- What you should do: Find and copy each line of the listing below that has the word "CROSS" in it.

- Source data:
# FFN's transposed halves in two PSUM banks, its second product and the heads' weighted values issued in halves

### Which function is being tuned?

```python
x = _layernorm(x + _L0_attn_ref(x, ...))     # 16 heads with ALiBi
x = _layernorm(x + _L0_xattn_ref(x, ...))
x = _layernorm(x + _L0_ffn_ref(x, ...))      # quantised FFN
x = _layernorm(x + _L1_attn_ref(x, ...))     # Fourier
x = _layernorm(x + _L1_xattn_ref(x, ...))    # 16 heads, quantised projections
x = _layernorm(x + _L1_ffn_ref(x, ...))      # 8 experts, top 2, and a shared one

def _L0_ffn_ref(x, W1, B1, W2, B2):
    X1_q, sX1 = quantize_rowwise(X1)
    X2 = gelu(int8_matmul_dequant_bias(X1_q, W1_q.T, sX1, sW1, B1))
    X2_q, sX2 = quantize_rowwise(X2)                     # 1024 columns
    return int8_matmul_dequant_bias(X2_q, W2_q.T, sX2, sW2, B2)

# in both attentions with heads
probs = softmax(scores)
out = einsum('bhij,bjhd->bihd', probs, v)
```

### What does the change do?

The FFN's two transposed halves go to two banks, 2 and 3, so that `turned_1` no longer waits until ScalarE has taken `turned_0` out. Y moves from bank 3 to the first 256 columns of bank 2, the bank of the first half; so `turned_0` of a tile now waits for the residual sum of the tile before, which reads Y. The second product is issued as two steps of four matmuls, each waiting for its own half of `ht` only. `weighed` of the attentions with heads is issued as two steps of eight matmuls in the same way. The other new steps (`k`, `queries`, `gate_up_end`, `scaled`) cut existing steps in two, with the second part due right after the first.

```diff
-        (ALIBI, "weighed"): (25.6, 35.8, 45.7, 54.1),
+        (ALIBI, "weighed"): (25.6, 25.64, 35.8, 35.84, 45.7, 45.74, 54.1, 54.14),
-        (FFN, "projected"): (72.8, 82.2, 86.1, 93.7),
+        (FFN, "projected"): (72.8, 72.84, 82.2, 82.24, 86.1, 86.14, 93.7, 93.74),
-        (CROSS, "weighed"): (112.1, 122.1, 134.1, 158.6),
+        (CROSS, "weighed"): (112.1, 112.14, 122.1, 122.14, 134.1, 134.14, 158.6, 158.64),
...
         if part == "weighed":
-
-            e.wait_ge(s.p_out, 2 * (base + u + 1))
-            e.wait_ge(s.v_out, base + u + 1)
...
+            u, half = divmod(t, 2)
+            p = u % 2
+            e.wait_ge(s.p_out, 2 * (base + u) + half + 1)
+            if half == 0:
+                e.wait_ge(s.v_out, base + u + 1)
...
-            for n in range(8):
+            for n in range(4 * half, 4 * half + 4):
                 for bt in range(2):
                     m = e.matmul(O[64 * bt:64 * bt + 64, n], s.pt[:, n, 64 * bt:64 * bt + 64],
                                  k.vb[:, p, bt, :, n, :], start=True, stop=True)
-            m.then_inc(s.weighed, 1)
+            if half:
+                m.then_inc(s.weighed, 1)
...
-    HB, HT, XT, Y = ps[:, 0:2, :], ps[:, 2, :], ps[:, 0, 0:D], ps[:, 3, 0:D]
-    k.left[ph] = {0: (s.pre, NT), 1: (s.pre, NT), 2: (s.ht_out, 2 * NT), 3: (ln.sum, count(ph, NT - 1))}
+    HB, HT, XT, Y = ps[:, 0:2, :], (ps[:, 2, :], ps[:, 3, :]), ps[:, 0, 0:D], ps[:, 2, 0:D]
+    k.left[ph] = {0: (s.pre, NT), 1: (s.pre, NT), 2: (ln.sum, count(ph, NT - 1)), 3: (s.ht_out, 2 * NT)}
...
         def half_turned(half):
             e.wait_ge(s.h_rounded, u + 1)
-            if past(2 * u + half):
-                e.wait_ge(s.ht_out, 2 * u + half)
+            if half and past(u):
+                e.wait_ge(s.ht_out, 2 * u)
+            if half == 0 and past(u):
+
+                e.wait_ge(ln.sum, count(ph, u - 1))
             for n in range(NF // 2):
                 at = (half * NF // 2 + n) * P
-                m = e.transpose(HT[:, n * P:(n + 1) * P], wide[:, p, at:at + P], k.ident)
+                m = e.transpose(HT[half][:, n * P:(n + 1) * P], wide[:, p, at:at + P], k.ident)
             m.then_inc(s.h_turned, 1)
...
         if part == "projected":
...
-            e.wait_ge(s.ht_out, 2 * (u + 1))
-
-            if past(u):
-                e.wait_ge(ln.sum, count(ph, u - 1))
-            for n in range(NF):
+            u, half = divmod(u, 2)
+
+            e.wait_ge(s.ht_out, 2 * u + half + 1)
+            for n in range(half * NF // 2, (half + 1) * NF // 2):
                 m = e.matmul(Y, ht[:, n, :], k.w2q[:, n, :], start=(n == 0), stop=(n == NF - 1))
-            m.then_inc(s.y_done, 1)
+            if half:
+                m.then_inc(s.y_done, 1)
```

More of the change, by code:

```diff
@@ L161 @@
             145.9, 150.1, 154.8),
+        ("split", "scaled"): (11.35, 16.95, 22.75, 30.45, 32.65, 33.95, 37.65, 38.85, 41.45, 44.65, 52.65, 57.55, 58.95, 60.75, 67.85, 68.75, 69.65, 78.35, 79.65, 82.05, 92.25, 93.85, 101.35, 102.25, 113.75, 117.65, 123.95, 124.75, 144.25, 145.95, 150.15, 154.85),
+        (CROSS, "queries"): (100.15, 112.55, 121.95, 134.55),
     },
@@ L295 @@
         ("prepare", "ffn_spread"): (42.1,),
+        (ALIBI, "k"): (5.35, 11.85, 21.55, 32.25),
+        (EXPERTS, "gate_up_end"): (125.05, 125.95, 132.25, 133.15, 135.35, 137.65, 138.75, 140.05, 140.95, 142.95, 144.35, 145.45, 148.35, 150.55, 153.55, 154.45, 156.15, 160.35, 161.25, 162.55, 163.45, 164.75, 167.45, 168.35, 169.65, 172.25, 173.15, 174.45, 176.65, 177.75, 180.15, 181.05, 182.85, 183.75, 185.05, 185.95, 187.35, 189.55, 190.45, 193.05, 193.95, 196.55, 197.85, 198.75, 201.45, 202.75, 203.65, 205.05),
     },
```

- Finished task:
-        (CROSS, "weighed"): (112.1, 122.1, 134.1, 158.6),
+        (CROSS, "weighed"): (112.1, 112.14, 122.1, 122.14, 134.1, 134.14, 158.6, 158.64),
+        (CROSS, "queries"): (100.15, 112.55, 121.95, 134.55),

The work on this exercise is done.